Multi-hump software development is a concept in software development where every major feature passes through multiple stages until the given feature is deemed good enough to be included in a software release. In a typical scrum model, multiple features can co-exist and be progressed at different stages within every given sprint.

Typically a multi-hump development consists of three stages, such as 1) research, 2) development, 3) alignment. The reason for having three distinct phases is the assumption that each stage must be completed within the scope of a single sprint - providing a demo of each feature to all stakeholders before progressing implementation to next stage. Each stage may be repeated if not finished; however, the sequence of stages remain fixed.

The research phase is all about creating feature prototypes. Research phase typically focuses on creating multiple prototypes to be presented to project stakeholders (and potentially also test users). The research phase maybe even repeated until a go-ahead is given to a given direction for developing a production-grade final functionality. Therefore research phase minimises the amount of time needed to create specifications and time potentially wasted due to wrong understanding of business and usability targets.

The development phase is all about creating a testable feature. Development phase focuses on delivering the working candidate of a feature covering all user stories and being testable by all test cases. The development phase ensures that each feature is delivered given the quality and engineering standards required to provide the feature's further maintainability and testability. The development phase is only finished when the software is deemed suitable for integrating with the product, and all test cases are already created. The development phase, therefore, minimises risks of shipping non-testable or non-maintainable code.

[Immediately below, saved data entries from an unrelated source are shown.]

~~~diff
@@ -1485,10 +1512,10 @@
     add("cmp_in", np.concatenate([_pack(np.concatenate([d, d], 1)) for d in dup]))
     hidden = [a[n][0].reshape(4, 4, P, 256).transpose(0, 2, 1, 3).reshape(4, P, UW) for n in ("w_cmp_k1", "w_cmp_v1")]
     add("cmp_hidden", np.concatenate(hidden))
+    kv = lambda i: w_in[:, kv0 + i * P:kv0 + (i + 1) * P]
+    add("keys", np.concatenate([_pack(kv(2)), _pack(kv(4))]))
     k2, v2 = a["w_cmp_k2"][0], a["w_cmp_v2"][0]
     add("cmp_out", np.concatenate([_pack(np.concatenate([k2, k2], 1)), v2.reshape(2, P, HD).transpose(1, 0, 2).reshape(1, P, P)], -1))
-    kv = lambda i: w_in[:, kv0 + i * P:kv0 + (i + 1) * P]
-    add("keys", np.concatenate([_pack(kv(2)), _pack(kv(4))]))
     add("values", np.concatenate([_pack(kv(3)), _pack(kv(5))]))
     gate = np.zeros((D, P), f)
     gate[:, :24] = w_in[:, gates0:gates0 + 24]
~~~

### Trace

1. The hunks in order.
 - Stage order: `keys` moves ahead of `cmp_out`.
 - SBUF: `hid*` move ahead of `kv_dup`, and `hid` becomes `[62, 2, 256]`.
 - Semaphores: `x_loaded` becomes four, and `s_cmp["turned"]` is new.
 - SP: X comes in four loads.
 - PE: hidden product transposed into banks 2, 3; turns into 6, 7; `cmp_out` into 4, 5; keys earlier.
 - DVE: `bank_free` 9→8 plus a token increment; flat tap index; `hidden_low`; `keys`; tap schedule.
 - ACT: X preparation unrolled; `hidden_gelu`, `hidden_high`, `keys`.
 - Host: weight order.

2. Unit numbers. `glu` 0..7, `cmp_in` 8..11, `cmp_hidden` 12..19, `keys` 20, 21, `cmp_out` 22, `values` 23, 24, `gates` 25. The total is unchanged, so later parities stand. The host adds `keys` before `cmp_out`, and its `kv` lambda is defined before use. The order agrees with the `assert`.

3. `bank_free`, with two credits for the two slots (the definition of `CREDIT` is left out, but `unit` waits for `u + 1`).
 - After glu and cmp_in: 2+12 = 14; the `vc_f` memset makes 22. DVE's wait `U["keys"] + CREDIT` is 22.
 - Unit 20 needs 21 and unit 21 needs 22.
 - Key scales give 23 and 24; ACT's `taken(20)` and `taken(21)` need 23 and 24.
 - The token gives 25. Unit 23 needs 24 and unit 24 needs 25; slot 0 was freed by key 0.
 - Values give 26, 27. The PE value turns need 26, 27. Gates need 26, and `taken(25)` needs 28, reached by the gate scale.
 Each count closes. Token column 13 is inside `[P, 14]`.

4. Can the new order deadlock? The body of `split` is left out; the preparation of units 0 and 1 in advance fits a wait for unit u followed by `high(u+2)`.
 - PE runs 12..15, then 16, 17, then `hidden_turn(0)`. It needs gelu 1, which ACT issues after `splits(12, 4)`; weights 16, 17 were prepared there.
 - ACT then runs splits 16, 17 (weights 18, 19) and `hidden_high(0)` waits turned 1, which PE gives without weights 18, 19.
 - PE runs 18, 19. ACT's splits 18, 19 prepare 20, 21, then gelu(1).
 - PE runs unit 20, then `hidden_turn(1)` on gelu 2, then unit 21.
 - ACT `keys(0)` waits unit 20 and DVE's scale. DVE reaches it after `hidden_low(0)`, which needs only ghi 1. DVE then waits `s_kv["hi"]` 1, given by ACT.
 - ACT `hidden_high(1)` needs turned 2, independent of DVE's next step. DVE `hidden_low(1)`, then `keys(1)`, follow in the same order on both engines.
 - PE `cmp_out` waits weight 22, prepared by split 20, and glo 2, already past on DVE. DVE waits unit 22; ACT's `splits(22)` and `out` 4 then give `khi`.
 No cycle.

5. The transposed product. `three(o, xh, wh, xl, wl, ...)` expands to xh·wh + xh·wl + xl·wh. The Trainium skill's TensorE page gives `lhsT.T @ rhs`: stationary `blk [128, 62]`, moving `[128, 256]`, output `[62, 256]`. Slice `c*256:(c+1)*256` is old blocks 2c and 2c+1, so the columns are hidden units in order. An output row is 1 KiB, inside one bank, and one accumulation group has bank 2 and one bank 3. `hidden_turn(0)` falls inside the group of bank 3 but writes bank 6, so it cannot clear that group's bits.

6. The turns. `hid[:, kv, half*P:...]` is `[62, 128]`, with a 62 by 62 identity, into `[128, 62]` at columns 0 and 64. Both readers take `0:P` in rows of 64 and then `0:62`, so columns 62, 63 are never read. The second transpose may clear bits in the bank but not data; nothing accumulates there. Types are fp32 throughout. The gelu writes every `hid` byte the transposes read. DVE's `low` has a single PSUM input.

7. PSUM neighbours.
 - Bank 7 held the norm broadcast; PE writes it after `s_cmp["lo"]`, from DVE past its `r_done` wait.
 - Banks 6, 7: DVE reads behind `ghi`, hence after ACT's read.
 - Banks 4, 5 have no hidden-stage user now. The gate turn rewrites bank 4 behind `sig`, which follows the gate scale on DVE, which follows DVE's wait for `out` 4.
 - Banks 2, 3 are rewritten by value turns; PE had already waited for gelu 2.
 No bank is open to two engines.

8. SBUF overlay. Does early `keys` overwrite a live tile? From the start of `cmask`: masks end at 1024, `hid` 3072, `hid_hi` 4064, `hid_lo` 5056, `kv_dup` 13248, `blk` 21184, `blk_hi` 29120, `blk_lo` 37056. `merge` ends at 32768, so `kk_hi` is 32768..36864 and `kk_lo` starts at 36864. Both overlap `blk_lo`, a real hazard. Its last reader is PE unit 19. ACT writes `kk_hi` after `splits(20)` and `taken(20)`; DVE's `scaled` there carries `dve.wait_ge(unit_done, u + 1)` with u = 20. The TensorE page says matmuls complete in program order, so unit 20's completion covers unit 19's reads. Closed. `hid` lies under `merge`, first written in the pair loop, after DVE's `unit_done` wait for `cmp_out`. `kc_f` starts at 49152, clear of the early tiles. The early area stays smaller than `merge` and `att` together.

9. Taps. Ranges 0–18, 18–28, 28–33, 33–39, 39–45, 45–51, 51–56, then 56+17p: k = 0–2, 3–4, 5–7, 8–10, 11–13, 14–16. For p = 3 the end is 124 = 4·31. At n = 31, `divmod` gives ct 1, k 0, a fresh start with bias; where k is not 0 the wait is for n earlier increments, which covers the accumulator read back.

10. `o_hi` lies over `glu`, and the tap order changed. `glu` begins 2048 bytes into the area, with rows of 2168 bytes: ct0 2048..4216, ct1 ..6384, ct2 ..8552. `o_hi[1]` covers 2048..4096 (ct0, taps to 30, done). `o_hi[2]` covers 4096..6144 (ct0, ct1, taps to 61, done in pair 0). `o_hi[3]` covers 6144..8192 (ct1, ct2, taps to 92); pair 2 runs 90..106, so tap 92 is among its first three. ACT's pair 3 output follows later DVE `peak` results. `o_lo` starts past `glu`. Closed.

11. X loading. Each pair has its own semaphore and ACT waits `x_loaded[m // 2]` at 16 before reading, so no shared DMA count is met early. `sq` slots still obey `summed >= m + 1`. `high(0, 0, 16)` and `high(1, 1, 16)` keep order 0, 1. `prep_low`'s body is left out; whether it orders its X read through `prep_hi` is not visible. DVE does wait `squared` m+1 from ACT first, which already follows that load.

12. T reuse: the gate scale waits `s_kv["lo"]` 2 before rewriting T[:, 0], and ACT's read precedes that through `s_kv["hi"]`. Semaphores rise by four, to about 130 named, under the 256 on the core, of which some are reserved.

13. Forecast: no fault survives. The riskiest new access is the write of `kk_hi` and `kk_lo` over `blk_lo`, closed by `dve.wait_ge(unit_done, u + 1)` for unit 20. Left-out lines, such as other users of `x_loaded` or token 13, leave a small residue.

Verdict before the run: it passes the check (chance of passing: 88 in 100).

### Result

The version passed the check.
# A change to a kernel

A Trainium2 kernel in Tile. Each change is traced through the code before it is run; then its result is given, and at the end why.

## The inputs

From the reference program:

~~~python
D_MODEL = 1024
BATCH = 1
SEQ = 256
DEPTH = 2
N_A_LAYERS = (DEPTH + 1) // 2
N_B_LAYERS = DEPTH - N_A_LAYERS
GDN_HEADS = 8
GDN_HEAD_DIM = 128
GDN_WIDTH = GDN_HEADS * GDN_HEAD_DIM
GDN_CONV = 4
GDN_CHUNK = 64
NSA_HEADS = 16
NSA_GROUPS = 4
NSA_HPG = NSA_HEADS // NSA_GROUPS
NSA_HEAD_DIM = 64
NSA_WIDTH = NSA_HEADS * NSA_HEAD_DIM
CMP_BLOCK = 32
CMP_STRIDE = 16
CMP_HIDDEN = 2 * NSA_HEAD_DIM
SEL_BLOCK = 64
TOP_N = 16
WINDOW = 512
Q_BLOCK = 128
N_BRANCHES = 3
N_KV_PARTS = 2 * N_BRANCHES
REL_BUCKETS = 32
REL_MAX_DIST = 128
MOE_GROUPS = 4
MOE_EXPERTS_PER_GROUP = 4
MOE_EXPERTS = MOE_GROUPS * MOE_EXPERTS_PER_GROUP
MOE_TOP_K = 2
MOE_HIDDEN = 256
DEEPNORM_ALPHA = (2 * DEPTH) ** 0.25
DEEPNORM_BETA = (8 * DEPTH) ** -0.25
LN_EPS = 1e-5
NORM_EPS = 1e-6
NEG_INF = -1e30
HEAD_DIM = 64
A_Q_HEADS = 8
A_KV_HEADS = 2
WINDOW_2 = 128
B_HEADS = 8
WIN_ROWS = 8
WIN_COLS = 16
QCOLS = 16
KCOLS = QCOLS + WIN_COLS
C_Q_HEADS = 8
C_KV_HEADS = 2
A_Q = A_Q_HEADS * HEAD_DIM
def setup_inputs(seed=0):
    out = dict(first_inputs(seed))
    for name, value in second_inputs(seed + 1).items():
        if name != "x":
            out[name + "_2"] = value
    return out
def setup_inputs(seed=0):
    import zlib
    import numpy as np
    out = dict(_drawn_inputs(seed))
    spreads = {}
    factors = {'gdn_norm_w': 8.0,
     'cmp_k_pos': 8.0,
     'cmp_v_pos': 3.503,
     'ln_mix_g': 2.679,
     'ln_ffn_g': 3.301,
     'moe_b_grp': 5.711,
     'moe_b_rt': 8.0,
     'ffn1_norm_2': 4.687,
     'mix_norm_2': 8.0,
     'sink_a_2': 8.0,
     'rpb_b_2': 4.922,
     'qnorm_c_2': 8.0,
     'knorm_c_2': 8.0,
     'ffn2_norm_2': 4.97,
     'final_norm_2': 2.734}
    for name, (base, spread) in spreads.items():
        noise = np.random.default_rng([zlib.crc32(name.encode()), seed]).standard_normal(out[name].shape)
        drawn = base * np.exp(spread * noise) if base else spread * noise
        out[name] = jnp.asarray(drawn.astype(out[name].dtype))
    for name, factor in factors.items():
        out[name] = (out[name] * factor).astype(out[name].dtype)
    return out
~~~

Alignment phase is all about integrating the final feature. Alignment phase focuses on validating feature candidate by checking if the feature is passing all quality metrics and testing scenarios. The alignment phase may require further improvements due to discovered security or quality issues. The testing phase ensures that each feature is integrated with product mainline given the quality standards necessary to ensure quality, for example: covering stability and security of a feature. The testing phase is only finished when the software is free of major quality issues.

The key point in this concept in multi-hump development is that at no point there should be any code freezes and no single-phase (sprint) should be deemed stabilisation phase as such. Instead, different functionalities should be progressed through all stages: research, development and alignment and therefore may appear in different sprints even three times as different implementation phases.